# What gate should one use to perform $R_y$ using a single $R_z$ + Clifford gates?

I know how to perform Rz rotations with the least amount of T gates, eg by using Efficient Clifford+T approximation of single-qubit operators by Peter Selinger. Similarly, one could use H Rz H to perform an Rx rotation. This seems to me like a simple question, what gate should one use to perform Ry using a single Rz + Clifford gates?

The phase gate $$S=\begin{pmatrix}1&0\\0&i\end{pmatrix}=\sqrt{\sigma_z}$$ satisfies $$S\sigma_x S^\dagger=\sigma_y,$$ where $$\sigma_i$$ are the Pauli matrices.
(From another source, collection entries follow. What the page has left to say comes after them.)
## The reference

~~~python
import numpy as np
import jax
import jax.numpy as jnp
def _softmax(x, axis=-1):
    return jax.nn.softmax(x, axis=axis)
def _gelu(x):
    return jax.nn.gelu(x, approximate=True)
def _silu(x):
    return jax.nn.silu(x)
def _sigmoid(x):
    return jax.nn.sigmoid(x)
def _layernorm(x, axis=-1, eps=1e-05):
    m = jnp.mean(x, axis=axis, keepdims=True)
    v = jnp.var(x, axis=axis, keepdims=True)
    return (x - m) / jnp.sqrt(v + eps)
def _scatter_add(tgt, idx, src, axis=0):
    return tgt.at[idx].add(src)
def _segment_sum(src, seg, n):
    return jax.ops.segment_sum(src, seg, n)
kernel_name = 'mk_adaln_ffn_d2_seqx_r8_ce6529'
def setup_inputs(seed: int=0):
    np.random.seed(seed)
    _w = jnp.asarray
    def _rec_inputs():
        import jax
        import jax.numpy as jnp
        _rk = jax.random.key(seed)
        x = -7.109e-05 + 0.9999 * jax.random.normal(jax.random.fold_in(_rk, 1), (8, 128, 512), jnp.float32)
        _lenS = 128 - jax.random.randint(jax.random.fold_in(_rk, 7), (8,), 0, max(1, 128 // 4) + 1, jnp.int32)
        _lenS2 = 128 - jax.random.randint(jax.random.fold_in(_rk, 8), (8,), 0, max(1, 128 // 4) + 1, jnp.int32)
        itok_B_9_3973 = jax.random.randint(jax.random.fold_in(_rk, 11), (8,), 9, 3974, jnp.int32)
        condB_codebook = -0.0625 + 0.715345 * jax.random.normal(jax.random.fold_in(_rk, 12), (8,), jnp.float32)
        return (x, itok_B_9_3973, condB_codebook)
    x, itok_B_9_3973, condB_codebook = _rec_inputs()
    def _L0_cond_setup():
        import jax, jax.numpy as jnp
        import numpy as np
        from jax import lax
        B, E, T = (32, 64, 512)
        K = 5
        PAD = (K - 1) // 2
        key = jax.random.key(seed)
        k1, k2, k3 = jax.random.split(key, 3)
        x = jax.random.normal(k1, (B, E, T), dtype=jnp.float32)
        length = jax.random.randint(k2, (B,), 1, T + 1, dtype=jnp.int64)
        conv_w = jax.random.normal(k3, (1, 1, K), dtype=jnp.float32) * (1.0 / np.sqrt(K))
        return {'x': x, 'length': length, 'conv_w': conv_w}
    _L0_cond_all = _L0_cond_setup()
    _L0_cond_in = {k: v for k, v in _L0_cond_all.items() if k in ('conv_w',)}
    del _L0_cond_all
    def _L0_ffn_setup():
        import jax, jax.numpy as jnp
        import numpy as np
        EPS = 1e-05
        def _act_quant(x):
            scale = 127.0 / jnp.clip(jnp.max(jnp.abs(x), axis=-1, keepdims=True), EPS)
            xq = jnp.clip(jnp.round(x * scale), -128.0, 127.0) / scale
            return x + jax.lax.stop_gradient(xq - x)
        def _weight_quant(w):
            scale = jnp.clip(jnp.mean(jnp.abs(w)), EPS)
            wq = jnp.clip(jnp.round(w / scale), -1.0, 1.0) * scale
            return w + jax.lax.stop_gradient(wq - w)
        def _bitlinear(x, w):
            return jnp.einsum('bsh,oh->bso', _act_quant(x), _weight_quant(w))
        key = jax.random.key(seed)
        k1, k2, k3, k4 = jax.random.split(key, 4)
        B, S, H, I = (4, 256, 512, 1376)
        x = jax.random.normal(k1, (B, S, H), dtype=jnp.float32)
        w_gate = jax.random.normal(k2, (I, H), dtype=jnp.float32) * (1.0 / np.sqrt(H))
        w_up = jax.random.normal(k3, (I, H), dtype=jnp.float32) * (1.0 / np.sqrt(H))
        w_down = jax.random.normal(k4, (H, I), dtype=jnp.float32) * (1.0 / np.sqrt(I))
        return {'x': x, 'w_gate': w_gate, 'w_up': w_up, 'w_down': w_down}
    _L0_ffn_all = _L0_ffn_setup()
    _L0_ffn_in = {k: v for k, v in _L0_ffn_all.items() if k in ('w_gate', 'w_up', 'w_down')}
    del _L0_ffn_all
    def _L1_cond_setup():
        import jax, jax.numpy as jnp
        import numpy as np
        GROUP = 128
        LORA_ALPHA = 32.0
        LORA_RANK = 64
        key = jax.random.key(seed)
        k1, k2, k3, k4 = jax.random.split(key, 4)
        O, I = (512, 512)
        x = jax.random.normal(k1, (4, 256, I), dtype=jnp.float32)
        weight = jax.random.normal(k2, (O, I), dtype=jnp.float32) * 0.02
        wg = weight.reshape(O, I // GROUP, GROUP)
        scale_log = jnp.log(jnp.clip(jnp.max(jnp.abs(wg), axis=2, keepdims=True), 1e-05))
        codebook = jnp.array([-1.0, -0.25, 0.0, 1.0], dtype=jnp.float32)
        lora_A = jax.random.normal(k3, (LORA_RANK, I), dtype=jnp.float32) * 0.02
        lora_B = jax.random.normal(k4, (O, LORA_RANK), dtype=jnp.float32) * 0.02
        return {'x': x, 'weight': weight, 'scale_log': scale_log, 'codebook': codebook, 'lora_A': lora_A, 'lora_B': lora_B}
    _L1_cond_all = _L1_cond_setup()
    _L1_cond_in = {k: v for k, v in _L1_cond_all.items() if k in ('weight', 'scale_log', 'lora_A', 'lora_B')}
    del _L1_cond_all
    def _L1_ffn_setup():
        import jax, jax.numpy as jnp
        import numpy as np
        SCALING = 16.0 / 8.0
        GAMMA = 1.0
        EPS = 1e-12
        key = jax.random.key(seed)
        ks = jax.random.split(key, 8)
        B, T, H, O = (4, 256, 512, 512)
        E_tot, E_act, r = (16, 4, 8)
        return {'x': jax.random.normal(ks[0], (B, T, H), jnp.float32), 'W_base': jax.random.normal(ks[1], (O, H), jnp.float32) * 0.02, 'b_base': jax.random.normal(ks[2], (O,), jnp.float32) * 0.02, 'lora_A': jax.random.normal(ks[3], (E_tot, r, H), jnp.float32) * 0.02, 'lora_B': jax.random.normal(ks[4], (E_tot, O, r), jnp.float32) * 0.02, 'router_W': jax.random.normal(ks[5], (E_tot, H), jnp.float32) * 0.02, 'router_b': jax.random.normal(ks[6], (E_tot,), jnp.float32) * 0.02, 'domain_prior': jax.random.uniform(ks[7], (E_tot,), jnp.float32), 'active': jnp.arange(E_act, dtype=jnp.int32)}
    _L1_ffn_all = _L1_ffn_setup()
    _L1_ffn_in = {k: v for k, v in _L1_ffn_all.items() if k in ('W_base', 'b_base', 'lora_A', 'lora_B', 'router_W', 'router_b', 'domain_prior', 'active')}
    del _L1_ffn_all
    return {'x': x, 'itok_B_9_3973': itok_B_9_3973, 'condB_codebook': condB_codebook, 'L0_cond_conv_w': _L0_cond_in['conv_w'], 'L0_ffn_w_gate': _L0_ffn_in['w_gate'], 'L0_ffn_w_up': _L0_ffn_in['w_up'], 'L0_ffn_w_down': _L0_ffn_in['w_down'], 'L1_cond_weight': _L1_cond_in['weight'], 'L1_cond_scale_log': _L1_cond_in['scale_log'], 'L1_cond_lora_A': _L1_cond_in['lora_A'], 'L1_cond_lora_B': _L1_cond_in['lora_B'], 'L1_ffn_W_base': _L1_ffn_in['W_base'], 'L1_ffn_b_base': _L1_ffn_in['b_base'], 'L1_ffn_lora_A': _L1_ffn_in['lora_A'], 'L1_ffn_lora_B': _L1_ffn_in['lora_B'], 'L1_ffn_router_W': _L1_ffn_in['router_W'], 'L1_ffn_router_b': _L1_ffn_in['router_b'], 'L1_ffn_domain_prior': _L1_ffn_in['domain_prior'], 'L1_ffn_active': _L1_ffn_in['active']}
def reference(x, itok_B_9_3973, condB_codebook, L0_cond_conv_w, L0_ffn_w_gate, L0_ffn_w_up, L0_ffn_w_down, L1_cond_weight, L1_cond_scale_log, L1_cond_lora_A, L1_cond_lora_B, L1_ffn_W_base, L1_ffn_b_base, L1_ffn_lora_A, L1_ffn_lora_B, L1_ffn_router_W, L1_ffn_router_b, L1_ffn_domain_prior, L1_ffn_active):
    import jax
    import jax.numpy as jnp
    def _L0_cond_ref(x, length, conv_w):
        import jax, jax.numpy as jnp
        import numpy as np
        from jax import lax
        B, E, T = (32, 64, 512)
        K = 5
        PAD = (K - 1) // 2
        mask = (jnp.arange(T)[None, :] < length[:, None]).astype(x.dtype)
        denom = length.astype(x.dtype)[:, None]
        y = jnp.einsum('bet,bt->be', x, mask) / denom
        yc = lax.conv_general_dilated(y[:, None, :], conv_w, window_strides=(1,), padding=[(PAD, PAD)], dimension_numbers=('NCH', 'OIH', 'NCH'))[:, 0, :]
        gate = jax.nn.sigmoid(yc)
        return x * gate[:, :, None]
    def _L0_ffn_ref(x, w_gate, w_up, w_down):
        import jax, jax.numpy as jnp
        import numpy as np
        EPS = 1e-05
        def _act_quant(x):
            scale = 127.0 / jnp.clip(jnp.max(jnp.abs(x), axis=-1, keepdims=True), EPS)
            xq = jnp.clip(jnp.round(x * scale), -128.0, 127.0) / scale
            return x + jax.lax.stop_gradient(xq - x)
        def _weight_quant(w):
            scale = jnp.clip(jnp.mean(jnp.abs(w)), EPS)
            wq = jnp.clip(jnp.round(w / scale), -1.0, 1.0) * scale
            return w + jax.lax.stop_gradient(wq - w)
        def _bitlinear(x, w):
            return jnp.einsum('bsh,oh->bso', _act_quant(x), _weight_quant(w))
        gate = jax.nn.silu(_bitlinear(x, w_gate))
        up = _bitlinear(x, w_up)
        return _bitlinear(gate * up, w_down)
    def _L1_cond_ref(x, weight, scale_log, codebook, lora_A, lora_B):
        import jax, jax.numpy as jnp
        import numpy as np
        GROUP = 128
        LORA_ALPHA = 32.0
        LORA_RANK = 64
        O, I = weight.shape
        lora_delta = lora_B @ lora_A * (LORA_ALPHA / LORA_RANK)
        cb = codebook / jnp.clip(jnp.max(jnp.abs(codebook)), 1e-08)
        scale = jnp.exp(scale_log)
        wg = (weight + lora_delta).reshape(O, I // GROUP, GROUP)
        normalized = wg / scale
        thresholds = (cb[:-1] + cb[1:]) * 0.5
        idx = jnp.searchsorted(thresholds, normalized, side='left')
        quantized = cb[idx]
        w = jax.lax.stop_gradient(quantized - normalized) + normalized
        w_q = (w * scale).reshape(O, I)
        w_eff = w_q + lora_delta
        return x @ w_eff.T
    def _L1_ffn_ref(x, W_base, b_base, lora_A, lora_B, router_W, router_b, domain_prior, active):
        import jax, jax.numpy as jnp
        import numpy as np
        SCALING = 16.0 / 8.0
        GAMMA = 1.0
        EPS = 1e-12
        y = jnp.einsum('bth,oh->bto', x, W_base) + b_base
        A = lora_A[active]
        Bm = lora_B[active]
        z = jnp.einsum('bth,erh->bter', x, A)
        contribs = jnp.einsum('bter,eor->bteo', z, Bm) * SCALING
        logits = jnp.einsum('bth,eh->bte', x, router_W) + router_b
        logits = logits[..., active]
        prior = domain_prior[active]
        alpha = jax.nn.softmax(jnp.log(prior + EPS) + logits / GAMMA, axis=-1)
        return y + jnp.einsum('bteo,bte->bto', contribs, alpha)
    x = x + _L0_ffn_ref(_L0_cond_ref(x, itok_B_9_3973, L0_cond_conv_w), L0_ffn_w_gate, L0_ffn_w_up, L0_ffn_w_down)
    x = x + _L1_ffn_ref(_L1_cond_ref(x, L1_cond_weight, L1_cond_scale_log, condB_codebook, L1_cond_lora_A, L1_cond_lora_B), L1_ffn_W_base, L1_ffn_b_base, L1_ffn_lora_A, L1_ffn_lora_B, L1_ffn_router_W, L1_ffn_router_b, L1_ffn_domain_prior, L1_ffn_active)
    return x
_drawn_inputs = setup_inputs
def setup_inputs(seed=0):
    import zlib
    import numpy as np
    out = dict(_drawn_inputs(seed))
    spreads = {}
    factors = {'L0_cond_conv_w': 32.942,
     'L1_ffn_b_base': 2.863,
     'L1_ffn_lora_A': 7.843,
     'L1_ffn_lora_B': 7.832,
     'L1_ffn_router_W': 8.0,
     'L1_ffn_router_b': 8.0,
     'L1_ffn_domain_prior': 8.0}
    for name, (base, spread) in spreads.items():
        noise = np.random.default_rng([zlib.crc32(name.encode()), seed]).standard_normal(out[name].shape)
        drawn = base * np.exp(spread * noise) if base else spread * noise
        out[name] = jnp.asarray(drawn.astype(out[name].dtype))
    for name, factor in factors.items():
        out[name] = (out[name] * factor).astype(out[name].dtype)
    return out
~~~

So, once you know that $$R_x=H R_z H$$, you can immediately find $$R_y=SH R_z HS^\dagger.$$

You can also do $$R_y=-S^\dagger H R_z HS.$$

• Have you mixed up your subscripts on the last couple of lines? ($R_x=HR_zH$ and $R_y=SR_xS^\dagger$? (Note, also, that I don't think you need the -ve sign) May 27, 2021 at 6:37
• Thanks a lot for your answer! I am confused by something though, if $S = \sqrt{\sigma_z}$ then doing $S R_z S$ should make $R_z$ commute with $S$ and therefore the result is diagonal, which need not to be $R_x$. I think what you meant is $$S^\dagger R_y S = R_x$$ (I've checked it computationally). Had not seen the previous comment, sorry. May 27, 2021 at 10:43
• Major typos, sorry about all of that - edits should suffice May 27, 2021 at 13:58

There's a bunch of single Clifford gate types that you can use.

$$R_y(\theta) = \sqrt{X} \sqrt{X} \sqrt{X} R_z(\theta) \sqrt{X}$$ where $$\sqrt{X} = HSH$$ is a 90 degree rotation around X.
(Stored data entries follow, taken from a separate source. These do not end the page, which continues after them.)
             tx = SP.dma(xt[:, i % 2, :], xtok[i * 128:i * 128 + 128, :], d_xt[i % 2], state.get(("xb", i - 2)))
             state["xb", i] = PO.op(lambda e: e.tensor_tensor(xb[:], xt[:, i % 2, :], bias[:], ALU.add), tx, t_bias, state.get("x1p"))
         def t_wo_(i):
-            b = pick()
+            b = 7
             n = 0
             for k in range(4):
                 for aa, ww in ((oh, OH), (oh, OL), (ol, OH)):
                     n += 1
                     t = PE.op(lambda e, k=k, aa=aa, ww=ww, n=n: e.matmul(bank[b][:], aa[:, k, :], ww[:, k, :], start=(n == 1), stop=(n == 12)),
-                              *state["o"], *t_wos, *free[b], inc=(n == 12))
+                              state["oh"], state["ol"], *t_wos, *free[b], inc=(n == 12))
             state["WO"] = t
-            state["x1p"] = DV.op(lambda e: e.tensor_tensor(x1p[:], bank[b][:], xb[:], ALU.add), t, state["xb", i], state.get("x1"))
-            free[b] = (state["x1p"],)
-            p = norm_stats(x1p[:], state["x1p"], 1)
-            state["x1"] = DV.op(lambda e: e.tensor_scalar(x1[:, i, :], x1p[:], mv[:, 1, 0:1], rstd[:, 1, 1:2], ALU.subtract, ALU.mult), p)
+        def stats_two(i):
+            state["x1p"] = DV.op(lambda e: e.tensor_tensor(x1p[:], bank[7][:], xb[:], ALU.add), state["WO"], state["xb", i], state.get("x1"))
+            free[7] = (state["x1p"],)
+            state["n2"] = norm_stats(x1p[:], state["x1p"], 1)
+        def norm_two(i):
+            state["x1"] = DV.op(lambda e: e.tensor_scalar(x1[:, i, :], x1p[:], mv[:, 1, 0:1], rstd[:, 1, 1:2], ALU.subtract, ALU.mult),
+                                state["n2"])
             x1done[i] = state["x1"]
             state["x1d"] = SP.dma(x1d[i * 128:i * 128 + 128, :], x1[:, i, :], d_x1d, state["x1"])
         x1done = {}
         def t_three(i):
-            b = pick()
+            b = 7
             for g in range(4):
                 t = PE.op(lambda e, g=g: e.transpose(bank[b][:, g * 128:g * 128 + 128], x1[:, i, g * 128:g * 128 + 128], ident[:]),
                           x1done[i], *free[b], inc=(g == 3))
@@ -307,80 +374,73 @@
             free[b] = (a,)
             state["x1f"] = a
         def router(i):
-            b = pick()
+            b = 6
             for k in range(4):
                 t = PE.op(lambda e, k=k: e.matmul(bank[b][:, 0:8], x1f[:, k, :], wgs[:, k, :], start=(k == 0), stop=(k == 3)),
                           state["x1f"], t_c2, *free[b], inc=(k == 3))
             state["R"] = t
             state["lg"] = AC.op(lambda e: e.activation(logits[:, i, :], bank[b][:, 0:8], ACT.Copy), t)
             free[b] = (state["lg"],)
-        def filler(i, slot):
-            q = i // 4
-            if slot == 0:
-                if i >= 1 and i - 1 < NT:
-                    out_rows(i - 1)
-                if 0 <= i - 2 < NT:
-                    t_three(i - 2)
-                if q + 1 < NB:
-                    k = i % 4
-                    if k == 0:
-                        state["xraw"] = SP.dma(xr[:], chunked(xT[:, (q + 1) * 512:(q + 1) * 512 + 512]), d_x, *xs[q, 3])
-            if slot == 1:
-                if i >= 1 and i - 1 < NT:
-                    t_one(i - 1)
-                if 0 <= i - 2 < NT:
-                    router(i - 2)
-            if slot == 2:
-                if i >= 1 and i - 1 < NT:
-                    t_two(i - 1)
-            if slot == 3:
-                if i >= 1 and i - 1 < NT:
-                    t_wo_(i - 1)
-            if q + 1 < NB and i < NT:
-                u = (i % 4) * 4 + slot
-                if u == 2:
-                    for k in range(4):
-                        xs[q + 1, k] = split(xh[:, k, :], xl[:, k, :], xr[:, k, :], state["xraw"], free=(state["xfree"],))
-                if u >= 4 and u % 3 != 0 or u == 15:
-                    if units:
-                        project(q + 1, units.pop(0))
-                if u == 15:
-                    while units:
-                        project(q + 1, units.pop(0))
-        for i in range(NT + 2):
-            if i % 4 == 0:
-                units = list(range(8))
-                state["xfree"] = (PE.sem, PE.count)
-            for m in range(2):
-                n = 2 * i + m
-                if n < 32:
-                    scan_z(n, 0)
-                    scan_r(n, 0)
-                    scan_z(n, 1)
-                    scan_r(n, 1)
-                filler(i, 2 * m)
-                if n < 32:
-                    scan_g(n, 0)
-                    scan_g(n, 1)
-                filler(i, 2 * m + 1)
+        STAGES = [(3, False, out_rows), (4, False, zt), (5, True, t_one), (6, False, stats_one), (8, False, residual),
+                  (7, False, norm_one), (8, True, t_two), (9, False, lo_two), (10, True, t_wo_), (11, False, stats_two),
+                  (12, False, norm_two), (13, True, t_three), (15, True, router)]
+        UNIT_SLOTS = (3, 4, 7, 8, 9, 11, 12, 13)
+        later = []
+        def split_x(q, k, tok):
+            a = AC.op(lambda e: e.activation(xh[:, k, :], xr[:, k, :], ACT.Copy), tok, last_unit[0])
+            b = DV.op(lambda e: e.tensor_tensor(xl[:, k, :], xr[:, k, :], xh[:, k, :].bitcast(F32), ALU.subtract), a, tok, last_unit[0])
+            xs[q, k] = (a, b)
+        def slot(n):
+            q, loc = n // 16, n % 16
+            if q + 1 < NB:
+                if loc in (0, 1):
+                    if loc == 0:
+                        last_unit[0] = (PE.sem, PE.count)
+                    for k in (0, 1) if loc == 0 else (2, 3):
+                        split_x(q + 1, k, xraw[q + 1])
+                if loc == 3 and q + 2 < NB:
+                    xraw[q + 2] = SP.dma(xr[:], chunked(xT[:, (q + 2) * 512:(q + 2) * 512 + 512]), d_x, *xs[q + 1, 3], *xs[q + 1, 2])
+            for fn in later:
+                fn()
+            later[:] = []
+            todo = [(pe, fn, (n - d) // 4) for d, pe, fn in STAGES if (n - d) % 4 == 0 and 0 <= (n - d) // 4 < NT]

$$R_y(\theta) = C_{XYZ} R_z(\theta) C_{XYZ} C_{XYZ}$$ where $$C_{XYZ} = (iI + X + Y + Z)/2$$ is a 120 degree rotation around X+Y+Z.
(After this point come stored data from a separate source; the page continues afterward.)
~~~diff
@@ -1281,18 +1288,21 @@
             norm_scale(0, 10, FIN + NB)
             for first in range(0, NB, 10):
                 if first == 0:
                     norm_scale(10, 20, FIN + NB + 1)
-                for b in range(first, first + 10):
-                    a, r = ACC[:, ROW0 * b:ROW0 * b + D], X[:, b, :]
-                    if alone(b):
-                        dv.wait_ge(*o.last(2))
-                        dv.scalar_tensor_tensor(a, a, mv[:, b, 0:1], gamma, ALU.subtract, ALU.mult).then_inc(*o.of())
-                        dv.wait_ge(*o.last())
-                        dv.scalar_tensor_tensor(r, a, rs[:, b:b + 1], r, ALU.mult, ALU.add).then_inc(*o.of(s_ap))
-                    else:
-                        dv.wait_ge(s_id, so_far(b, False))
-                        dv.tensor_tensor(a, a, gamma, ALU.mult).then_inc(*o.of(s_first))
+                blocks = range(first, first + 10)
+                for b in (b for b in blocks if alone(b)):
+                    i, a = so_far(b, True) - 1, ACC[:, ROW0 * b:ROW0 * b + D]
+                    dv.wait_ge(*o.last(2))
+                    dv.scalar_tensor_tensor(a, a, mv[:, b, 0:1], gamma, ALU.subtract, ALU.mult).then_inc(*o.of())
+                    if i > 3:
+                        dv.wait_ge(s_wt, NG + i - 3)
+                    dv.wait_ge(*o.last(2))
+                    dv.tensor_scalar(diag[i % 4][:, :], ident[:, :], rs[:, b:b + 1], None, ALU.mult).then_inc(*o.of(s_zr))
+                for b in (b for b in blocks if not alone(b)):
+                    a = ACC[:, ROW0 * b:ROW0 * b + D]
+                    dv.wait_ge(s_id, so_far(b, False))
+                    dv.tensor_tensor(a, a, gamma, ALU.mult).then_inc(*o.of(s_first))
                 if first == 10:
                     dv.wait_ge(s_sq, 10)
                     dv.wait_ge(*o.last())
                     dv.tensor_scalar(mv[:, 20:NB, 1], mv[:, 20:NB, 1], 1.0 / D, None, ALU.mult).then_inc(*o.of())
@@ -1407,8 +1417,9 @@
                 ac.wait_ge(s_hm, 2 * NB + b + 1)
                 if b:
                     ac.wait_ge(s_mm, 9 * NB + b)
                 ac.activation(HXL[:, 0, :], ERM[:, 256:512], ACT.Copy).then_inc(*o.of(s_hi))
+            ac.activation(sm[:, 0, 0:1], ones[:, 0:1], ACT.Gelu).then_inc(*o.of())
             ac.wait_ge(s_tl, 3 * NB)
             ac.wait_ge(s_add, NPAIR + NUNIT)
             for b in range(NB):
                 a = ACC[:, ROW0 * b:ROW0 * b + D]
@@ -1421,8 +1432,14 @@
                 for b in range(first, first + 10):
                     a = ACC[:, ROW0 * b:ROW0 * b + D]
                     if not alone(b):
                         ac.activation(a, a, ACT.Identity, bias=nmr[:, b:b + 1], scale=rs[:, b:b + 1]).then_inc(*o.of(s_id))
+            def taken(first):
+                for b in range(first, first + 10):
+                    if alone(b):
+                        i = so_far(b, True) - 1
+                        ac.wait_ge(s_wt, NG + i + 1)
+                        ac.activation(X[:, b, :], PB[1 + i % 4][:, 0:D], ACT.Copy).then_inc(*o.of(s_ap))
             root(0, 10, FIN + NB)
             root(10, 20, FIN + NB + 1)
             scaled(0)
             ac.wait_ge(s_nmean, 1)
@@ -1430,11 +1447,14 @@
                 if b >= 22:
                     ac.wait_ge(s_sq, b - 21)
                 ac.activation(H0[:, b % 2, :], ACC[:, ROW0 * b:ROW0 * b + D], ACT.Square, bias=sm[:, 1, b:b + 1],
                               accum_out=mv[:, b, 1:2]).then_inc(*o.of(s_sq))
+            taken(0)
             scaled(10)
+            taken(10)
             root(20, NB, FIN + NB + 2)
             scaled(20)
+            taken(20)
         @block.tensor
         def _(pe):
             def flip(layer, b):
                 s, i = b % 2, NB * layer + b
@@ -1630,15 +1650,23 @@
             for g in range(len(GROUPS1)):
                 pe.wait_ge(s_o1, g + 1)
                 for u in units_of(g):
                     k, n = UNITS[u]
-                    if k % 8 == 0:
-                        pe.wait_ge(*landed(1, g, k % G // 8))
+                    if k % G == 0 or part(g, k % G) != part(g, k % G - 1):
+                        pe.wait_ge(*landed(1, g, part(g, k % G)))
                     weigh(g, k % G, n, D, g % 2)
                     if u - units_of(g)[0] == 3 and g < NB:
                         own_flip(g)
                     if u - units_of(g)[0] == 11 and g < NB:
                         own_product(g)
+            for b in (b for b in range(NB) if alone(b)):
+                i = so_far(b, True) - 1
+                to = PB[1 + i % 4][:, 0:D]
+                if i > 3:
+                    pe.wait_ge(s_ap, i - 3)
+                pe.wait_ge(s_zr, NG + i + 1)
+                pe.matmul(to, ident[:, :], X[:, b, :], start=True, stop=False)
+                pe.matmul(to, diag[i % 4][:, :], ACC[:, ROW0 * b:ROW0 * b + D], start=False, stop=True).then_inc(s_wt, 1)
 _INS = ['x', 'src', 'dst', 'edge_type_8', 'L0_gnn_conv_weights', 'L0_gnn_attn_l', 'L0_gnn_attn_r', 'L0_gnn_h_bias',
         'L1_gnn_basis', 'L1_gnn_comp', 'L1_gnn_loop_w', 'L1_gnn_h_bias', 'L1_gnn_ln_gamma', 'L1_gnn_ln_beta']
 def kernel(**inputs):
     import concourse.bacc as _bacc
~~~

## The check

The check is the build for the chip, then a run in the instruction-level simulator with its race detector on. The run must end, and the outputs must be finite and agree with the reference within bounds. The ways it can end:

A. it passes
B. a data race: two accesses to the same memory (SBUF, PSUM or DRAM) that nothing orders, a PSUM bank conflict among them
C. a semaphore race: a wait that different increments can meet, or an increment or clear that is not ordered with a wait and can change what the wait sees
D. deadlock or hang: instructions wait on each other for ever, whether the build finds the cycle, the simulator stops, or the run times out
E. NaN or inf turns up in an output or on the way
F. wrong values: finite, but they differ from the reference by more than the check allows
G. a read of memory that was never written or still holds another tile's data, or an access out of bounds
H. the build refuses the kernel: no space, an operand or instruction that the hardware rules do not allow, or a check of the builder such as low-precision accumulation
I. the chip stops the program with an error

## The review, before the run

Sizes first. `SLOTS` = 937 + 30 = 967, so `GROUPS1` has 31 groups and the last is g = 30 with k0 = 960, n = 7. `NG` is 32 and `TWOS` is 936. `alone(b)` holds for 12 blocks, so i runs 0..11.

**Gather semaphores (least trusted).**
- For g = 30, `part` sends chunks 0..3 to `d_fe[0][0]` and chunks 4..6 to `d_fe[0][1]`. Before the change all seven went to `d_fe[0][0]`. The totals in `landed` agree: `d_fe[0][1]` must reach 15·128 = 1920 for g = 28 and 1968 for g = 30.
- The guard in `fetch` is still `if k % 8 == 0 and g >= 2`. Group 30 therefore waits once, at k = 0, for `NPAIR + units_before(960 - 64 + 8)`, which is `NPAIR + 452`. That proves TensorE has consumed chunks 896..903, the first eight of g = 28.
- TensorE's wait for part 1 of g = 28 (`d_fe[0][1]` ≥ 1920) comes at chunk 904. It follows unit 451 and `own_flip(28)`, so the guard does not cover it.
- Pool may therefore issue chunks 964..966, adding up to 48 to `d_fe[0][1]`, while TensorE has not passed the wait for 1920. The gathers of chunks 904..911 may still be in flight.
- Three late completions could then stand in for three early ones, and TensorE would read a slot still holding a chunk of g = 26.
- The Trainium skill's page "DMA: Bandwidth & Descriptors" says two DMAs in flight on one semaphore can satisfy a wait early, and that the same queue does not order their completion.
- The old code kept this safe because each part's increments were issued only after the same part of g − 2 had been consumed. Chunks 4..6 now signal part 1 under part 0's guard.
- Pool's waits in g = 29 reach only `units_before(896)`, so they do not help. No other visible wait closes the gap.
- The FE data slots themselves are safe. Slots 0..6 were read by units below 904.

$$R_y(\theta) = H_{YZ} R_z(\theta) H_{YZ}$$ where $$H_{YZ} = (Y + Z)/\sqrt{2}$$ is a 180 degree rotation around Y+Z.

There's no Clifford gate $$U$$ with the property that $$U R_z(\theta)$$ = $$R_y(\theta)$$. This is obvious because $$Y$$ basis interactions should commute with $$R_y(\theta)$$ but when crossing $$Y$$ over $$U R_z(\theta)$$ the $$R_z(\theta)$$ moves the $$Y$$'s rotation axis to something arbitrary (not a Clifford operation anymore) and a Clifford $$U$$ can't get it back to where it should be.

You can also do it with two qubit gates. E.g. if you have an ancilla in the $$|0\rangle$$ state:

$$R_{Y_{target}}(\theta) = \text{Control}(Y_{target}, X_{ancilla}) R_{Z_{ancilla}}(\theta) \text{Control}(Y_{target}, X_{ancilla})$$ where $$\text{Control}(Y, X)$$ applies an X to the target when the control is in the $$|-i\rangle$$ state.